Verification. Write a data product page in five lines
- Name: what it is and what it is not.
- Owner: who is accountable.
- Refresh: how often it updates.
- Quality: what checks run.
- Access: who can use it and why.
⚖️Risk, ethics and strategic value
Data risk is broader than security. Misuse, misinterpretation, and neglect can harm people and decisions. Ethics asks whether we should use data in a certain way, not just whether we can. Strategic value comes from using data to improve services, not just to collect more of it.
Risk points appear along the lifecycle. Collection without consent, processing without checks, sharing beyond purpose, keeping data forever. Controls and culture reduce these risks. A small habit, like logging changes or reviewing outliers, prevents large mistakes.
Treat data as a long term asset. Good stewardship, clear value cases, and honest communication build trust that lasts beyond a single project.
Verification and reflection. Show professional judgement
- Pick one risky scenario from the tool below and write the “least bad” option, with a justification.
- Name the stakeholder most likely to be harmed if you get this wrong, and what “harm” looks like in practice.
- Describe one control you would add that is realistic for a small team, not only for large enterprises.
Risk and ethics view
Lifecycle with careful choices
Collect
Consent and purpose confirmed.
Process
Checks for bias and errors.
Share
Controlled access and logs.
Archive or delete
Retention reviewed, data minimised.
Quick check. Risk, ethics, and strategic value
What is data risk beyond security
Scenario: A vendor offers a discount if you share richer customer data. What question should you ask first
Why do ethics matter
Where do risks appear
What builds long term value
Why log changes and outliers
📊Shared dashboards you already know
Intermediate will reuse the data quality sandbox, the data flow visualiser, and the data interpretation exercises introduced in Foundations. They will gain more options, but the familiar interfaces stay so you can focus on thinking, not navigation.
Visualisation and communication (the part that decides whether anyone listens)
A dashboard is a user interface for decision-making. If the UX is confusing, you do not get slightly worse decisions.

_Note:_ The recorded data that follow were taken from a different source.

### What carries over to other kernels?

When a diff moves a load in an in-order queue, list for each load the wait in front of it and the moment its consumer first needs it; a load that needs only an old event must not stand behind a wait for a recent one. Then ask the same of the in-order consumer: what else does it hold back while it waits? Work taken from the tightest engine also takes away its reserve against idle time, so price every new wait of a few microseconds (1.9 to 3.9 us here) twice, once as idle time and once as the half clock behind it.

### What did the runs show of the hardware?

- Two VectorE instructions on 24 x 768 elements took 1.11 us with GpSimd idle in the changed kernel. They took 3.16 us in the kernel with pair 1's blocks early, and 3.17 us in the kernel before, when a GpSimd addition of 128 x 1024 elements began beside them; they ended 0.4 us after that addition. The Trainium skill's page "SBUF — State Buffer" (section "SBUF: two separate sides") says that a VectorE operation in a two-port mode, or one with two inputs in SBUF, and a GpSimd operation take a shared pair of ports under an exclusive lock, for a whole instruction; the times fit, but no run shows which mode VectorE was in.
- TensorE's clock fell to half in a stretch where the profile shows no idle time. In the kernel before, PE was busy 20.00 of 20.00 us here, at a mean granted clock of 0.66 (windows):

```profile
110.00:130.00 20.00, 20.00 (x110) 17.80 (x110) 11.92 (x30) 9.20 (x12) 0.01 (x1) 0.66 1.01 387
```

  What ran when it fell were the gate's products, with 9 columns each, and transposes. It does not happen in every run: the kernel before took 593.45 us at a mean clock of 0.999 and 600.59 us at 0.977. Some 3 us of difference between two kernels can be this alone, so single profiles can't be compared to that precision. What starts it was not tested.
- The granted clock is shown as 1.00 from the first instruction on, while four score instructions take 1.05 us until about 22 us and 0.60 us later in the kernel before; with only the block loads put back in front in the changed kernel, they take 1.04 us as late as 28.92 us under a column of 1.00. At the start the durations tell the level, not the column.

You get busy people making fast guesses.
Worked example. The misleading chart that got a team funded
A chart uses a truncated y-axis so a small change looks dramatic. The story is compelling, funding arrives, and later the organisation realises the effect size was tiny. This is not only a chart problem. It is a governance problem, because the decision process did not demand context and uncertainty.
Common mistakes in data communication
- Truncated axes and missing baselines.
- No time window clarity, so people compare unlike periods.
- Mixing counts, rates, and percentages on one chart without explanation.
- Colour choices that fail for colour-blind users or overload attention.
Verification. A chart quality checklist
- Can a reader tell what the unit is without guessing.
- Can a reader tell what time window and population are included.
- Is the scale honest and consistent.
- Is there at least one sentence that states the insight and the caveat.
🧾CPD evidence (keep it honest and specific)
This level is CPD-friendly because it builds professional judgement. The best evidence is not “I read a page”. It is “I designed a control, checked a failure mode, and changed how I will work”.
- What I studied: pipelines, governance, interoperability, analysis, and risk.
- What I applied: one pipeline diagram for a real dataset and one check that would catch silent failure.
- What I learned: one insight about meaning contracts (schema, keys, or definitions) that I will now insist on.
- Evidence artefact: the diagram plus a short note on assumptions and checks.